● Task to carry out:
Each line containing the string "xcount" should be copied out of the entries.

(Items from a dataset)
BEGIN
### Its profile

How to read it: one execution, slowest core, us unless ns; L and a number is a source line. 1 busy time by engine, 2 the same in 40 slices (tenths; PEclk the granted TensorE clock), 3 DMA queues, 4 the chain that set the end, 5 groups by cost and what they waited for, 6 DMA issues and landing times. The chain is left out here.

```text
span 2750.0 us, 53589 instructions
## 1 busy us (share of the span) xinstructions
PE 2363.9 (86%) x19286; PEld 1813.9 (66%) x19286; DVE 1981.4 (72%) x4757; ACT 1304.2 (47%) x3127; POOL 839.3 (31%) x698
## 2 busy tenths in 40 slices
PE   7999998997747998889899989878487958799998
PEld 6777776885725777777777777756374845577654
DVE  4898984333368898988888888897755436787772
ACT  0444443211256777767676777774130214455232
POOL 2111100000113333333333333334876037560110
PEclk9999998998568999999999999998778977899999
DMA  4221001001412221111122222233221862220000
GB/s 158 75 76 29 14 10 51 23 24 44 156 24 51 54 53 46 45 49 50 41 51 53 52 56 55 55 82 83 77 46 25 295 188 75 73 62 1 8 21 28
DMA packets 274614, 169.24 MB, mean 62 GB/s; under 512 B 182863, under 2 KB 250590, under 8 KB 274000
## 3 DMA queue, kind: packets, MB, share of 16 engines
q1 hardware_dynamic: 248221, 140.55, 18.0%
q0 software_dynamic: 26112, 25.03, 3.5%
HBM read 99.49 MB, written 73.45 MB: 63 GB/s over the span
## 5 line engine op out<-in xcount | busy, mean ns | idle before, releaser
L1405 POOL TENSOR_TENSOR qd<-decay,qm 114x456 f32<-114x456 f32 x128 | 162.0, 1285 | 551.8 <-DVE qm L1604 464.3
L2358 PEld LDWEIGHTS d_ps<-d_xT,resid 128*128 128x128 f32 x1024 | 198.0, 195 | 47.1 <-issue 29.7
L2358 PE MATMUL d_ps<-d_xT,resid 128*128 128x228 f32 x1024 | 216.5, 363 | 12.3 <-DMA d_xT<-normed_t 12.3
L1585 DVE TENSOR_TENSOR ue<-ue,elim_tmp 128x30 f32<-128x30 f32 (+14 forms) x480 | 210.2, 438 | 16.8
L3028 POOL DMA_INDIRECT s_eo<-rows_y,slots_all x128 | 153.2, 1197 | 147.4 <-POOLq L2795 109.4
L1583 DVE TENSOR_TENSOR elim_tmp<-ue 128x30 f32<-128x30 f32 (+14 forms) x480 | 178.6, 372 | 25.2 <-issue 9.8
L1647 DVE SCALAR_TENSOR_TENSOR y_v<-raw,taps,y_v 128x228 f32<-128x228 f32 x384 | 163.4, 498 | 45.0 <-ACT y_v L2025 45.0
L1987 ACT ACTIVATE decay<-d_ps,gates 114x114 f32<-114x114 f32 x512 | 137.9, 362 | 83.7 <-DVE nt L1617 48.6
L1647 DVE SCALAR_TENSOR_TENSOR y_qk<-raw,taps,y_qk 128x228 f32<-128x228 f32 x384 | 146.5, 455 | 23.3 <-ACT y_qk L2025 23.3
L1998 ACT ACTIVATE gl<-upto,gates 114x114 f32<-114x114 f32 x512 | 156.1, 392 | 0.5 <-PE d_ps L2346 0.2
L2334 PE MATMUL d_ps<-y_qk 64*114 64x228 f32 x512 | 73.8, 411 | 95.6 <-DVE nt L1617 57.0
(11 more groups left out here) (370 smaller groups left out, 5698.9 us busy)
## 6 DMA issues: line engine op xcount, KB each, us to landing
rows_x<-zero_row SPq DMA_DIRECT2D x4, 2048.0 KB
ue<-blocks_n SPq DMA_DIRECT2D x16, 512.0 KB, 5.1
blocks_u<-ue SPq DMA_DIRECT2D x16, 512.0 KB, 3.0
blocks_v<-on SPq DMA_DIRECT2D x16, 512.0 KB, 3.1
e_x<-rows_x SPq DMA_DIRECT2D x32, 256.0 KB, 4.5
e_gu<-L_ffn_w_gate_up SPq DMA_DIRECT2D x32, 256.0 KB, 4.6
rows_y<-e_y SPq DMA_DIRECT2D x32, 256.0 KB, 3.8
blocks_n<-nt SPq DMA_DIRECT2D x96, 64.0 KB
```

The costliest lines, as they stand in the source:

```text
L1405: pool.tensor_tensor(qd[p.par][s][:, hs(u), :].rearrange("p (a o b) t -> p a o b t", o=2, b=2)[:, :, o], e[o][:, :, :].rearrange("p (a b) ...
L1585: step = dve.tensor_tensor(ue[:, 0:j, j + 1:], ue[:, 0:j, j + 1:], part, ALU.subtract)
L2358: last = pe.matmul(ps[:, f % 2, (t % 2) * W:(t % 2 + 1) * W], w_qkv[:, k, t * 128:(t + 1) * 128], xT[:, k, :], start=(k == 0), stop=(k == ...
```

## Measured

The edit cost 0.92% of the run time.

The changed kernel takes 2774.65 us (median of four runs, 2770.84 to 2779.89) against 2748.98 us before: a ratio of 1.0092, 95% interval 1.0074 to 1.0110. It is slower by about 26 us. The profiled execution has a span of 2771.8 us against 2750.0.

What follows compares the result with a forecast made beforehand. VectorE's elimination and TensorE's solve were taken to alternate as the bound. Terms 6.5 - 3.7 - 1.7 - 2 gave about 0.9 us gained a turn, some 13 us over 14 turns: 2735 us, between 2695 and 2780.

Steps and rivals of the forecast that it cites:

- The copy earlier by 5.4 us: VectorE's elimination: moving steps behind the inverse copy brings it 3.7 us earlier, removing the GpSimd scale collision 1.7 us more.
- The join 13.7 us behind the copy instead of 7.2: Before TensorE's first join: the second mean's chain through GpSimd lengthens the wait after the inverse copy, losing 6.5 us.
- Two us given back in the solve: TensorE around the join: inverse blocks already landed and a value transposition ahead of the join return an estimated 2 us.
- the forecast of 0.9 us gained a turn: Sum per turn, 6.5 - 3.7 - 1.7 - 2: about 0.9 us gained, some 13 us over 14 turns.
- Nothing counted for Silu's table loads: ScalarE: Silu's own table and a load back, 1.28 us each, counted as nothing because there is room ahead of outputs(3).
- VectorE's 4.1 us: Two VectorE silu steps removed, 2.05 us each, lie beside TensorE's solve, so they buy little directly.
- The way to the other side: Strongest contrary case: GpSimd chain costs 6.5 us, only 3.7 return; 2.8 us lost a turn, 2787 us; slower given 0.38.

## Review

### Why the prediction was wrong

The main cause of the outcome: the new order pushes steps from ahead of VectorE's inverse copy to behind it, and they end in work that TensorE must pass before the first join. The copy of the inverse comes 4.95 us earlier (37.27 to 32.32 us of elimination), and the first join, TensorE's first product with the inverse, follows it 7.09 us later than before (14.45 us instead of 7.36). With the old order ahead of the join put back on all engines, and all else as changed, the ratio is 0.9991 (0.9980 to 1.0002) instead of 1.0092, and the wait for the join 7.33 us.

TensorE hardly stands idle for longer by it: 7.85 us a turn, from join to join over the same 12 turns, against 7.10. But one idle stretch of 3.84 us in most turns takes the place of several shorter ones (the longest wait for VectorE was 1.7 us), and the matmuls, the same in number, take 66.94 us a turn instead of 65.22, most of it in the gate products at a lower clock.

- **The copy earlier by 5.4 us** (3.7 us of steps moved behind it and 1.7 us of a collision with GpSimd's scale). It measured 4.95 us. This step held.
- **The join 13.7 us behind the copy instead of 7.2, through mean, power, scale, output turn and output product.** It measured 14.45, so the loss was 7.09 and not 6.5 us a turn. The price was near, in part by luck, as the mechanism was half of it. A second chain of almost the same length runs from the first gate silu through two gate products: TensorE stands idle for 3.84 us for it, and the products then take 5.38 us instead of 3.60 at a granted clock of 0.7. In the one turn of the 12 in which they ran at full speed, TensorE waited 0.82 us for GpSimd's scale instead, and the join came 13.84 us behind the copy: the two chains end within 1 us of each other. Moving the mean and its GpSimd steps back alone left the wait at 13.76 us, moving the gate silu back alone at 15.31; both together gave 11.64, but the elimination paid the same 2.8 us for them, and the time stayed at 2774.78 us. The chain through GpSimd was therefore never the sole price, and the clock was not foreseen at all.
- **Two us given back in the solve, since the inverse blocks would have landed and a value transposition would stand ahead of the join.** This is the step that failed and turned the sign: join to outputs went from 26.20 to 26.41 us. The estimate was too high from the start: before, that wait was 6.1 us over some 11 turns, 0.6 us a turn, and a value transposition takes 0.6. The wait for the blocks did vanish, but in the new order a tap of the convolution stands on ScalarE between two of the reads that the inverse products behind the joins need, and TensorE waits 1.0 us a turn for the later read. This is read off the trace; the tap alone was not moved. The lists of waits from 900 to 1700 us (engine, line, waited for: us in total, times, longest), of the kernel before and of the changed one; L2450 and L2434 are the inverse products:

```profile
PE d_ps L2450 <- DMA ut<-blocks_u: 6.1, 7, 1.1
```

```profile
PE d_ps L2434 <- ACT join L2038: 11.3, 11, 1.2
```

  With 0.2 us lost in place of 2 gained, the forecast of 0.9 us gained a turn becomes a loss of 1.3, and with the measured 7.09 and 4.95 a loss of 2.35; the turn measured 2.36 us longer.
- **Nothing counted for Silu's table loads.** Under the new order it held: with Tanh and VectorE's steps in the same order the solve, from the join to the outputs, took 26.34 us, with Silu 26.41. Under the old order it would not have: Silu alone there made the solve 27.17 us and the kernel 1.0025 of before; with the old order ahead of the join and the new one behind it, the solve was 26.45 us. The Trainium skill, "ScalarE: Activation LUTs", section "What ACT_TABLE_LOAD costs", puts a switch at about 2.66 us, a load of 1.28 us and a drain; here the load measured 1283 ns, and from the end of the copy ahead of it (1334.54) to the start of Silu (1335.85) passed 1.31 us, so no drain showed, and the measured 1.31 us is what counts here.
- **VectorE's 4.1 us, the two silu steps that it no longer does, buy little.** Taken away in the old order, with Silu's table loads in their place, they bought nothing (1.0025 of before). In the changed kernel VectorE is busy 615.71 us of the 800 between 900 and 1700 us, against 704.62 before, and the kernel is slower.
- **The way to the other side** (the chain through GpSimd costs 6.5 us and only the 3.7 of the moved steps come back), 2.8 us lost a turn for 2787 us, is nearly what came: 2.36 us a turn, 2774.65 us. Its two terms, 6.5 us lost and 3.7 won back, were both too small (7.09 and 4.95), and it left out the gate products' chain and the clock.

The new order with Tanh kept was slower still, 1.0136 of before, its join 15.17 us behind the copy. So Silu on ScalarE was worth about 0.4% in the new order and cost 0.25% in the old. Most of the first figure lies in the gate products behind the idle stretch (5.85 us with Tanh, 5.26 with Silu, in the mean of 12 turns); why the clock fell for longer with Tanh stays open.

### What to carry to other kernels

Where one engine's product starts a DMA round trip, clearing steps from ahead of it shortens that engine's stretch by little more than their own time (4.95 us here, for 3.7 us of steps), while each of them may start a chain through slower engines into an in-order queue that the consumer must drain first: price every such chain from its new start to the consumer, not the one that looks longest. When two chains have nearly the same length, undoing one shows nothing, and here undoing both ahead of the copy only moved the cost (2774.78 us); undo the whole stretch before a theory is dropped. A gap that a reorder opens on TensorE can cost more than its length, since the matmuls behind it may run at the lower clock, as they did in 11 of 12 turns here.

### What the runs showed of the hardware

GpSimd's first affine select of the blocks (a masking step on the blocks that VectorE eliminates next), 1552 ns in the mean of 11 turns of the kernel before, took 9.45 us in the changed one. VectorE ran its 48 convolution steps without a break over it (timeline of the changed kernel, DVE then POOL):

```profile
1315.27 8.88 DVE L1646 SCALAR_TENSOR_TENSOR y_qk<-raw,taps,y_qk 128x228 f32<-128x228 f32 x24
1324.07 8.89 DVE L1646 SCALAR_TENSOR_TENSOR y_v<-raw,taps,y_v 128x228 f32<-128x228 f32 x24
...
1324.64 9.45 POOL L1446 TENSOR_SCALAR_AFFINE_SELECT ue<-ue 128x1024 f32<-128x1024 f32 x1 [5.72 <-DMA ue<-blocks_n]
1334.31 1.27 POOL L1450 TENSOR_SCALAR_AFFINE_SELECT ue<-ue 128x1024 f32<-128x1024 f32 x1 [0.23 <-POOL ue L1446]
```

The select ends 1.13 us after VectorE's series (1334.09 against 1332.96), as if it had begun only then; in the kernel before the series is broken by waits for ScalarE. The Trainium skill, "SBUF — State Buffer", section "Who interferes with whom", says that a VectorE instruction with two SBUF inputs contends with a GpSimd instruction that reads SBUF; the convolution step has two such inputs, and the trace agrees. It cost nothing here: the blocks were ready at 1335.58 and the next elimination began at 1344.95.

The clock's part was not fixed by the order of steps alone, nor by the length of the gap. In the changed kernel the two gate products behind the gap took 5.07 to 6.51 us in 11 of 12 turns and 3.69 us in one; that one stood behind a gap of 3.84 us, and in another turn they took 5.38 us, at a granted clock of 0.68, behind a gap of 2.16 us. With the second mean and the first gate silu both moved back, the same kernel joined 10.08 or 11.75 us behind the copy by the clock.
END
● Task response:
## 5 line engine op out<-in xcount | busy, mean ns | idle before, releaser
## 6 DMA issues: line engine op xcount, KB each, us to landing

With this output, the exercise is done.